So, that being said. I was interested to see what might come up for me when I tried this challenge.
My family and I celebrated Mother’s Day at Baker’s Square. We agreed to meet for dessert.
I cannot even tell you how badly this challenge went! It makes me giggle just to think about it. Although last night, I was majorly peeved! 🙂
So last night, I definitely had some hunger prior to ordering. The other family members hadn’t eaten dinner yet, which I was thought was weird, because three of us had had lunch around 1pm and it was now 9pm. I guess different strokes? I had eaten dinner, but had arranged my hunger to leave some room.

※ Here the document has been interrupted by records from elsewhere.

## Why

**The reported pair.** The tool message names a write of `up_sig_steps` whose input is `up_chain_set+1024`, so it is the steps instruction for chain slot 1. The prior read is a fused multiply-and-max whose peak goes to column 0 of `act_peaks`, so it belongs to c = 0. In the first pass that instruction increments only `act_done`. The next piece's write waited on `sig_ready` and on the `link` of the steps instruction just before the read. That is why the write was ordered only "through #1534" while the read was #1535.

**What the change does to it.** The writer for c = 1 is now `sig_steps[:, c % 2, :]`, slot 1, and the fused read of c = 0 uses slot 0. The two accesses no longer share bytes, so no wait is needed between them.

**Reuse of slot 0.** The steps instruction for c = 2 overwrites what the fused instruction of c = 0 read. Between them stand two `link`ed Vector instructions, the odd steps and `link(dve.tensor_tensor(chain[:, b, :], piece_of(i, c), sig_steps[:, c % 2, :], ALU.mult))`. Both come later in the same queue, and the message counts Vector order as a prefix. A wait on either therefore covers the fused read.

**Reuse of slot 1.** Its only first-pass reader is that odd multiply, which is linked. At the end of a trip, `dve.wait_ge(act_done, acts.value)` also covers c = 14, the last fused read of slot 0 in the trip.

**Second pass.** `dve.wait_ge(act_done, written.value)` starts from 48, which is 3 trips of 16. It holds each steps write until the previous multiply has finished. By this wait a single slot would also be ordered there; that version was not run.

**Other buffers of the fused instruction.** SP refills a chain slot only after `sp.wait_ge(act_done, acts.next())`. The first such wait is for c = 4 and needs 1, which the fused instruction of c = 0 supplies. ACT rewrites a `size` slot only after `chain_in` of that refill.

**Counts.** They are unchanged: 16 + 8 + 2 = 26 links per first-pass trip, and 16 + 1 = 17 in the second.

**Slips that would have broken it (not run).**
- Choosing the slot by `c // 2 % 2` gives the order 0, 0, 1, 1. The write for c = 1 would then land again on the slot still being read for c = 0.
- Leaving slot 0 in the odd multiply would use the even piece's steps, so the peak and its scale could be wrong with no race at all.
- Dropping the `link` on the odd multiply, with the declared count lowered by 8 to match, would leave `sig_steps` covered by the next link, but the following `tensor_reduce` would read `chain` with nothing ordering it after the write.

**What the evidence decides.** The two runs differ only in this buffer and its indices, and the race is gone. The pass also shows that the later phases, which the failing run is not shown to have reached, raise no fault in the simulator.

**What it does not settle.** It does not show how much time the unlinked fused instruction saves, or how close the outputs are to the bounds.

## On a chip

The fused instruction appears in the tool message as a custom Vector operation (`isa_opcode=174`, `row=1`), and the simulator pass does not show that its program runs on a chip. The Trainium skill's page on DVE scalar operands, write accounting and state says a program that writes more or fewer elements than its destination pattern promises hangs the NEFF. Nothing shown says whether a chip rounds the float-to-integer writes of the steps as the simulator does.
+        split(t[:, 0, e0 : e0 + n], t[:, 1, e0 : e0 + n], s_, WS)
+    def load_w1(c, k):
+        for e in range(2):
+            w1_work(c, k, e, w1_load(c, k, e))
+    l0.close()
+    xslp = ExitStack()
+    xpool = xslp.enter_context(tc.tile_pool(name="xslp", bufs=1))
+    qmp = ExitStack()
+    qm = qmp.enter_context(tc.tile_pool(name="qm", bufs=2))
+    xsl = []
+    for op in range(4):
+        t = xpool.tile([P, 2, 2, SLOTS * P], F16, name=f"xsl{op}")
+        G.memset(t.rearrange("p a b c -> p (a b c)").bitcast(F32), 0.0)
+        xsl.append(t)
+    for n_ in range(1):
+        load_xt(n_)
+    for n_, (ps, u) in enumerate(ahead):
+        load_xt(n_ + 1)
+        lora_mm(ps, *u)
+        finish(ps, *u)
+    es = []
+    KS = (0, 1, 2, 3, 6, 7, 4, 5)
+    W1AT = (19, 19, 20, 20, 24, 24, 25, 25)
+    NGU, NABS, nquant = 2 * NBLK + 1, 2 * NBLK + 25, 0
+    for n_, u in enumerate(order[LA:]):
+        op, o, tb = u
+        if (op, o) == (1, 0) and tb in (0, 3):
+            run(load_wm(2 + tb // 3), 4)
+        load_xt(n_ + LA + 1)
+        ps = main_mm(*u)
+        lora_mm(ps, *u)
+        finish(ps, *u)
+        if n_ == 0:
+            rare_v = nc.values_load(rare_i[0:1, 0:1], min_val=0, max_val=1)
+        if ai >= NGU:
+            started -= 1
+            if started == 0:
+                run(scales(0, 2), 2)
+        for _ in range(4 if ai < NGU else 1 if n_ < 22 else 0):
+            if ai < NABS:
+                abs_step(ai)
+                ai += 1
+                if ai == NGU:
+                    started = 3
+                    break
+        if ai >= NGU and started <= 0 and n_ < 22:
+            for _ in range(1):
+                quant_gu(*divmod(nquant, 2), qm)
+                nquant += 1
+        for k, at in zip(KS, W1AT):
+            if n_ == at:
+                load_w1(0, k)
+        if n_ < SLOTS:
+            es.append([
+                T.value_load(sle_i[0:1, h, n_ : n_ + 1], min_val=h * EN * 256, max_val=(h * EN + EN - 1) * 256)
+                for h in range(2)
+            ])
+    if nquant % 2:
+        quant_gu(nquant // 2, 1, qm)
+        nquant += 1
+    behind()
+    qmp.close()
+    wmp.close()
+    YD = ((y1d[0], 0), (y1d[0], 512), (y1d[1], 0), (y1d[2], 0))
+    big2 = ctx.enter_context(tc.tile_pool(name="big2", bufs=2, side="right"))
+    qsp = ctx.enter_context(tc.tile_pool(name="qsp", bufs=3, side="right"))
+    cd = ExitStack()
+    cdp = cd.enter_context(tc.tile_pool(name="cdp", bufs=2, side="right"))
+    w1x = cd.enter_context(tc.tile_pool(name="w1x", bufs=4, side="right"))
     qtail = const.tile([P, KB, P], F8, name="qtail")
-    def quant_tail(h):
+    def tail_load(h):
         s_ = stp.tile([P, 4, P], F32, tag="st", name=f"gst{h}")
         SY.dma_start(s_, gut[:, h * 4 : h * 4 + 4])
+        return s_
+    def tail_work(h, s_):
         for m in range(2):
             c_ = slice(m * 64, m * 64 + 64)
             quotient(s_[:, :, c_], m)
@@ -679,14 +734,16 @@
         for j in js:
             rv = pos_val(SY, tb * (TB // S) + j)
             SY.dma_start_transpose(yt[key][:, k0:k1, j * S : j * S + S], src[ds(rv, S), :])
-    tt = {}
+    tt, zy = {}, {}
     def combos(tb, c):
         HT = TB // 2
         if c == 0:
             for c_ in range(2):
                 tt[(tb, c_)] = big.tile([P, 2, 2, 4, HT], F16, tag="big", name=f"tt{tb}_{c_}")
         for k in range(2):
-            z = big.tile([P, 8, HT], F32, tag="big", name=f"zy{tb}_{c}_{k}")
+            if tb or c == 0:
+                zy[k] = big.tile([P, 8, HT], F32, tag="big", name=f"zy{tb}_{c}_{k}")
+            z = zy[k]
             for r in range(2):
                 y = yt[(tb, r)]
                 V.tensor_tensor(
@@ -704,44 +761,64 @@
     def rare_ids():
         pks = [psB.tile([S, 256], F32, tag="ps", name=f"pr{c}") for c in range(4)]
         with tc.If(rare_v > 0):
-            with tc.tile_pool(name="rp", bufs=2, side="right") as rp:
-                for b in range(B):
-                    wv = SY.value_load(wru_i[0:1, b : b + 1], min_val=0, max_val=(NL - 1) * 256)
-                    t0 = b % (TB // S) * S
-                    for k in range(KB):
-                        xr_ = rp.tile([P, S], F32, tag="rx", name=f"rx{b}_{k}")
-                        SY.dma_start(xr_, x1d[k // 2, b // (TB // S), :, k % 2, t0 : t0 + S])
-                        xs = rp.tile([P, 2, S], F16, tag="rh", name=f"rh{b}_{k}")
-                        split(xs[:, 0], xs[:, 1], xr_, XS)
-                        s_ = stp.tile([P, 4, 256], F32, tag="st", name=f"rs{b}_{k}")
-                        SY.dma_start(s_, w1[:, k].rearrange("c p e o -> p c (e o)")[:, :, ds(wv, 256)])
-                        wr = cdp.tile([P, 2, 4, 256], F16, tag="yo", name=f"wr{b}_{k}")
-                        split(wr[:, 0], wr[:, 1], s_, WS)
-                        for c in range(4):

First up was an AMAZING drink! Too sweet for me though, so I dumped a lot of water in it, and then it was perfect. Pomegranate Limeade! *The Lily-of-the-Valley are from my parents’ yard!
The other family members ordered dinner. I just wanted pie, but I knew my family would have pie AFTER the dinner. I didn’t want to just sit there and not eat while the other family members did. At the time, this seemed IMPOSSIBLE!

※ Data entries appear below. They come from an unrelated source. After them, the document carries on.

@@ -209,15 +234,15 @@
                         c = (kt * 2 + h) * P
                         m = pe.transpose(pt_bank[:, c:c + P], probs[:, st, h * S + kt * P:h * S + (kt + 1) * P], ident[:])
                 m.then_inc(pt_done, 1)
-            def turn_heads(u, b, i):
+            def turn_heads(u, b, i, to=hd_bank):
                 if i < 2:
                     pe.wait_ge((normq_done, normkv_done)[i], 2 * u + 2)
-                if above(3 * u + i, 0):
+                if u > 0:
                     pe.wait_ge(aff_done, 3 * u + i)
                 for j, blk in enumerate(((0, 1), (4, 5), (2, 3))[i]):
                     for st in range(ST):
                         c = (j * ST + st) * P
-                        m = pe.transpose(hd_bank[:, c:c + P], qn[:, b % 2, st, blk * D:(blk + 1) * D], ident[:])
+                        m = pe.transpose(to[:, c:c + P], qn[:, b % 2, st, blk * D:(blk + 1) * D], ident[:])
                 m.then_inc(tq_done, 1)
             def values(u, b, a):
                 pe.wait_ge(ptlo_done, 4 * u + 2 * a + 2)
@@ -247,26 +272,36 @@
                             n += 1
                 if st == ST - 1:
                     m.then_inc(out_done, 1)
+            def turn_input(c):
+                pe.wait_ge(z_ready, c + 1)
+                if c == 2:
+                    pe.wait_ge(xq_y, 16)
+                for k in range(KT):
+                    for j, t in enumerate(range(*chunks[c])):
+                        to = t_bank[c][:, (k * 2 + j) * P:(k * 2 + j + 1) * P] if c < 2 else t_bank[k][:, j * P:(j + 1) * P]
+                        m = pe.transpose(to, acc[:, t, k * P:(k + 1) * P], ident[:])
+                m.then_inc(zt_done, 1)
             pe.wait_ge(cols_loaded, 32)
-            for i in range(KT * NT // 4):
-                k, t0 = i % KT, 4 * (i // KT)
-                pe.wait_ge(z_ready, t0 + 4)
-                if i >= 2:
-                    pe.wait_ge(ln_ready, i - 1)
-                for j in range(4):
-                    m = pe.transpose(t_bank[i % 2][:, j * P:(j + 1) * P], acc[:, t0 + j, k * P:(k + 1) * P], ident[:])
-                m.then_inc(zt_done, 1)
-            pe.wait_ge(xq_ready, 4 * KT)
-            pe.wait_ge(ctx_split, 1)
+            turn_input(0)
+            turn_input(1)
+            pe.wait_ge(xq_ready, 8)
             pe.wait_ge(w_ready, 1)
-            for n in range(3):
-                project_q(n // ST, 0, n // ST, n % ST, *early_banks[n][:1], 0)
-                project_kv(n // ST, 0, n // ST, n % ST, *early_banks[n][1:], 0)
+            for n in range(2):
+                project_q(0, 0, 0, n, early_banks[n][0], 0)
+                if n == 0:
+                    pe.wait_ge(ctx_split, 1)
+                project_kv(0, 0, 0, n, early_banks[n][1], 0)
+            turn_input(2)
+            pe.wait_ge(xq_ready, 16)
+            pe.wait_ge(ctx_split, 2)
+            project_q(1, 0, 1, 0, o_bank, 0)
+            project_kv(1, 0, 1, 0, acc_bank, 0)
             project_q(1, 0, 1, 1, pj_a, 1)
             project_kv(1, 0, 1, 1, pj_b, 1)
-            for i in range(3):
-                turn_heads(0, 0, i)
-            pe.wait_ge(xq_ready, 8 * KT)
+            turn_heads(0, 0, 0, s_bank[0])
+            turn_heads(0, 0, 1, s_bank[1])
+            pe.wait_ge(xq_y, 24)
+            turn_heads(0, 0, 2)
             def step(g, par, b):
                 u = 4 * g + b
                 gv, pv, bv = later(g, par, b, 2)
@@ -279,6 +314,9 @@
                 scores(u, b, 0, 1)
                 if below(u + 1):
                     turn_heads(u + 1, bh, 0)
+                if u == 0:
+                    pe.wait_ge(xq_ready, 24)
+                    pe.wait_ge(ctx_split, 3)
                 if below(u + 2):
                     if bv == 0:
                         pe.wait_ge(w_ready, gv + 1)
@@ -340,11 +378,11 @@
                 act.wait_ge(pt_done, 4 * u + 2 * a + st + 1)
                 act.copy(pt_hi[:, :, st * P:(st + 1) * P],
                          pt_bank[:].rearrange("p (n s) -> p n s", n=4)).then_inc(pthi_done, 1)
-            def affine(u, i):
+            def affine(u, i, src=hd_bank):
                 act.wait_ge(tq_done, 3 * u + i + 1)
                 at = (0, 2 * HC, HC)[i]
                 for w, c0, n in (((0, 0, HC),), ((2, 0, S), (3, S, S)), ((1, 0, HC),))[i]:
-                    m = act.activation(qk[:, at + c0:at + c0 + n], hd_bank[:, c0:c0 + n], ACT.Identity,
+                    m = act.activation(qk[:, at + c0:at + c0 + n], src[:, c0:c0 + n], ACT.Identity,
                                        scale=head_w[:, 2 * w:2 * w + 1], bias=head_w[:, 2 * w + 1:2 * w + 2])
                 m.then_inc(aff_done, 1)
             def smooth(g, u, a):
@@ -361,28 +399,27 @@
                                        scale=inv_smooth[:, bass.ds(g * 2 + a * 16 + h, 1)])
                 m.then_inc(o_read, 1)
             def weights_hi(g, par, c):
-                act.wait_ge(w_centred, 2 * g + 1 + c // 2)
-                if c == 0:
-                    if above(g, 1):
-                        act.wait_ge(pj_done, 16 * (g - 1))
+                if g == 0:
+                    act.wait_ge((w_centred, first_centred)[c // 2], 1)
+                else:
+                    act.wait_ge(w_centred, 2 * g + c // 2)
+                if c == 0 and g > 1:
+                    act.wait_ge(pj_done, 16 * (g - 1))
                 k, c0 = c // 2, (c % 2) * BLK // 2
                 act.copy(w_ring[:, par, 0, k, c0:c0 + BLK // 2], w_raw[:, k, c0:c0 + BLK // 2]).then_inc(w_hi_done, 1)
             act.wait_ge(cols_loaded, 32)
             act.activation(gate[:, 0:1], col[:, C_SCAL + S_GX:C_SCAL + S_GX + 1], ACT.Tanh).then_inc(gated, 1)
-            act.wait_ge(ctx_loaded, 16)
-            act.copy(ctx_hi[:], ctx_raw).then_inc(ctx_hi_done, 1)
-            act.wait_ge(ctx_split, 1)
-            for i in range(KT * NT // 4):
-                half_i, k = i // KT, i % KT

So, I had a cup of chicken noodle soup. At the end of the soup, I was totally done. No. Hunger. At. All.
But, I ordered pie. I had been waiting all night for this pie. It was custard cream pie. *My favorite*
In the meantime, while waiting for the pie, I was starting to get very irritated by my family. They weren’t doing anything out of the ordinary. I think all this internal struggle about whether I was hungry or not hungry, whether I was ordering food or not ordering food also caused some anxiety.

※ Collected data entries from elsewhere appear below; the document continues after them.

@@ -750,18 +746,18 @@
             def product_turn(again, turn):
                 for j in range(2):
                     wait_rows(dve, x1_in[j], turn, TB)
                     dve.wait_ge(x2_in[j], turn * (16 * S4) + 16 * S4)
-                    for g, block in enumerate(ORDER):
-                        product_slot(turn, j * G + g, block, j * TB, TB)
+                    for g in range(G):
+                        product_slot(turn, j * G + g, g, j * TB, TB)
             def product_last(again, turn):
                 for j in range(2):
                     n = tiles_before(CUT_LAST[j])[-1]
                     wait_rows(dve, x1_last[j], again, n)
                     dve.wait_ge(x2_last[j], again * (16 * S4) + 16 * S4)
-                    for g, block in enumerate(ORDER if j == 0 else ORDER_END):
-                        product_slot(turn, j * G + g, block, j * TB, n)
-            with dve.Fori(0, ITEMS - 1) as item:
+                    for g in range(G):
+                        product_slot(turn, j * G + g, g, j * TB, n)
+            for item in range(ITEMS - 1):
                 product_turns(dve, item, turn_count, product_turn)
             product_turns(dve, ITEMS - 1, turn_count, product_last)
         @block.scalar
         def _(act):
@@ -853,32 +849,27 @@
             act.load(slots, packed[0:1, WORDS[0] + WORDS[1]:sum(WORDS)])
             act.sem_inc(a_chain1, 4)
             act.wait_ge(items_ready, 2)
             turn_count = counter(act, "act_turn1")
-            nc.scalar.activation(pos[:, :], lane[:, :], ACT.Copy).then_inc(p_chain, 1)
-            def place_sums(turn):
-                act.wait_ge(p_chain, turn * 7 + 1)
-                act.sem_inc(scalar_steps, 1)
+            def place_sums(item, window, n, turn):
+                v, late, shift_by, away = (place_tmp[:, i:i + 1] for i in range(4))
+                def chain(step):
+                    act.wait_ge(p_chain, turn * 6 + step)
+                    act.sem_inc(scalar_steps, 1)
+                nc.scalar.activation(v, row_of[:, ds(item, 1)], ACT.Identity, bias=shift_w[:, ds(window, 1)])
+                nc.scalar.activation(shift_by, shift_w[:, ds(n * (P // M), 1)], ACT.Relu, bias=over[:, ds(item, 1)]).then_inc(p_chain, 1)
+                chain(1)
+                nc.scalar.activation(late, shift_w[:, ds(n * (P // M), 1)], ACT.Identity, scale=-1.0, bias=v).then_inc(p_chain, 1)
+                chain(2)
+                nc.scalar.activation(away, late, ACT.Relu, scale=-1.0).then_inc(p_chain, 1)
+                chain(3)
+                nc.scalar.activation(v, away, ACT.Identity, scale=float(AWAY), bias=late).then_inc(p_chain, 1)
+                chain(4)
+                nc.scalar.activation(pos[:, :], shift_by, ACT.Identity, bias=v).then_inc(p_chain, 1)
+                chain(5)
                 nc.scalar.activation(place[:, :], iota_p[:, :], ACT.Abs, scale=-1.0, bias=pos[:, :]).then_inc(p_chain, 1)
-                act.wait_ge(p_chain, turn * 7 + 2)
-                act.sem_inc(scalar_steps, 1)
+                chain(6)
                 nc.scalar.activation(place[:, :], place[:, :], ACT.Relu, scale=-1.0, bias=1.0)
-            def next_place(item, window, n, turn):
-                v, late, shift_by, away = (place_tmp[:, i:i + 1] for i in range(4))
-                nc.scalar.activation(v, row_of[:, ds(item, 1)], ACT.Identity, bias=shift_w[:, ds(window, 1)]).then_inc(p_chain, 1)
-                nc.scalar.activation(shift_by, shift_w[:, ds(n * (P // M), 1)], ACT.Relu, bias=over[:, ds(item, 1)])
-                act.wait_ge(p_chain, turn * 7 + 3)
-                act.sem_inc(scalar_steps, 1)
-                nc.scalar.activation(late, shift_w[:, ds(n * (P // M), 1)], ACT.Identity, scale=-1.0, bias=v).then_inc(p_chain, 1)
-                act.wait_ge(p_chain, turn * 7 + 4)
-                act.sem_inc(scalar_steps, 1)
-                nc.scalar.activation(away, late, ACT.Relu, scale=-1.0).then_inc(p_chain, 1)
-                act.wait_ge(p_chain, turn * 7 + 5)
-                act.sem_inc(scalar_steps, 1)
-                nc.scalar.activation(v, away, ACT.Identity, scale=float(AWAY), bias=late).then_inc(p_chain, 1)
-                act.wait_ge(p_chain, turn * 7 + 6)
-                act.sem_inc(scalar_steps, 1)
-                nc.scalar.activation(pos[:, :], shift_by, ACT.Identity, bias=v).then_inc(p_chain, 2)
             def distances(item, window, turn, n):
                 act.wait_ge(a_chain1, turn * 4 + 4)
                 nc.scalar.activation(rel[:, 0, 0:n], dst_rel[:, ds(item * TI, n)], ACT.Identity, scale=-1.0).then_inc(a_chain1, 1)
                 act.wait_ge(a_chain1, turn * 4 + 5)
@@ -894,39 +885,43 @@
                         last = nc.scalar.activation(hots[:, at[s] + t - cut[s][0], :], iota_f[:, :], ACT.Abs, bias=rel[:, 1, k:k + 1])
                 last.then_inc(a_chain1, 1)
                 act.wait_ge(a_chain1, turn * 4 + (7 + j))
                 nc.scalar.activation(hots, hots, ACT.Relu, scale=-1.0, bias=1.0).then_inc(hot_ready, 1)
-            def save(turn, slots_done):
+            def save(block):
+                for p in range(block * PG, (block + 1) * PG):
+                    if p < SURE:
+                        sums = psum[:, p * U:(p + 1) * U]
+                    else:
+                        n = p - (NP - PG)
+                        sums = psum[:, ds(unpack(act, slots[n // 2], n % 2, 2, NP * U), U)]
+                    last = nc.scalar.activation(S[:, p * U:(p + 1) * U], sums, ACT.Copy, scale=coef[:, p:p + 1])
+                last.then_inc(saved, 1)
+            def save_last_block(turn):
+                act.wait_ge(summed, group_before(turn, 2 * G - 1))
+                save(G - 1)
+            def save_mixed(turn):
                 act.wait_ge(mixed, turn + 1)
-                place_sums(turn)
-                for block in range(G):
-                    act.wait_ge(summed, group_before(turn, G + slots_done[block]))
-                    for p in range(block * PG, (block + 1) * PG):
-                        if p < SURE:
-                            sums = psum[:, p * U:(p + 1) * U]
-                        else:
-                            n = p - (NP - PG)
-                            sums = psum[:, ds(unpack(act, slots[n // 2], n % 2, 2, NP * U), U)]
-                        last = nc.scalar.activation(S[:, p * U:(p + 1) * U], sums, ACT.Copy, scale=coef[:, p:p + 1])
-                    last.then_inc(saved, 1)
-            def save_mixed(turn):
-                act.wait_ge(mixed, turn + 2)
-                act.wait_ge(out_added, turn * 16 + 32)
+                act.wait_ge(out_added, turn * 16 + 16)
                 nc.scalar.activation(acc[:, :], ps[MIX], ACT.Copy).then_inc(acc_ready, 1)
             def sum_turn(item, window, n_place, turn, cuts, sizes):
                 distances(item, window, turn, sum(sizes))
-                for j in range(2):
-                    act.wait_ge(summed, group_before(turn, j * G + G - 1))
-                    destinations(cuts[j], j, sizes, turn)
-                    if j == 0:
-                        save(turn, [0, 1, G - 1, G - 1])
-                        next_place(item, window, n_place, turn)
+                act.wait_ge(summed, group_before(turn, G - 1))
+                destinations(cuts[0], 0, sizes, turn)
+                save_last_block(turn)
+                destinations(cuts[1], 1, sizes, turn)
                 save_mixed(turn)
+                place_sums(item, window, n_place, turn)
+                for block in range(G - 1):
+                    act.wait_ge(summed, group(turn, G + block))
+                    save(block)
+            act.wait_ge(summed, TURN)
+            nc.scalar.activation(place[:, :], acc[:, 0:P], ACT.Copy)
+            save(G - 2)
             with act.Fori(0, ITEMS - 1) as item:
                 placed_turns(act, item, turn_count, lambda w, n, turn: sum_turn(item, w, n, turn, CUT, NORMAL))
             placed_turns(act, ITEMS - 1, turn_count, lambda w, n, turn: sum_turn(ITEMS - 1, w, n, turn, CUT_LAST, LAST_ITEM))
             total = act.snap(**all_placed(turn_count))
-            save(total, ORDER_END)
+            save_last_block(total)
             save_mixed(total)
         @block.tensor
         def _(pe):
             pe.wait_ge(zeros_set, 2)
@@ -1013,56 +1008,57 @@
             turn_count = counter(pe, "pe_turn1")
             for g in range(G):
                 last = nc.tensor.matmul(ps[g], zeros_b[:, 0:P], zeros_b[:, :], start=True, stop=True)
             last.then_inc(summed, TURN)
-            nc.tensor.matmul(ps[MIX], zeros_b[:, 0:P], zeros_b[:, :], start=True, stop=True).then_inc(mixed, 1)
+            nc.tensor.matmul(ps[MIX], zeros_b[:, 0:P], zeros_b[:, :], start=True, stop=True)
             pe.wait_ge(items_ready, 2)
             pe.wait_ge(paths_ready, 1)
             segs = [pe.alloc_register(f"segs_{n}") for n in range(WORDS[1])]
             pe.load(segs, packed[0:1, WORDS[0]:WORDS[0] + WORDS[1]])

When the pie arrived, I inhaled it. I didn’t smell the aroma, feel the textures, or anything remotely related to being mindful.
It. Was. Just. Gone.
I felt horrible afterwards. Physically. Tight. Full. Uncomfortable. Disappointed that I didn’t really savor the whole pie situation. Anxious about Food. Irritated in general.
What did I learn?
Enjoy the people & the conversation. Don’t make food an event. Use my senses to fully enjoy what I have in my meal and in my life.
Challenge myself to sit with my feelings of not having food while my parents are eating.
What did I do right?
I ate dinner beforehand because I was physically hungry for it. I didn’t order another meal. I left at 10pm because I had to go to work the next day. (My other family members have different work schedules.) I didn’t beat myself up about the whole situation.
What would you have done in my situation? How would you have handled things?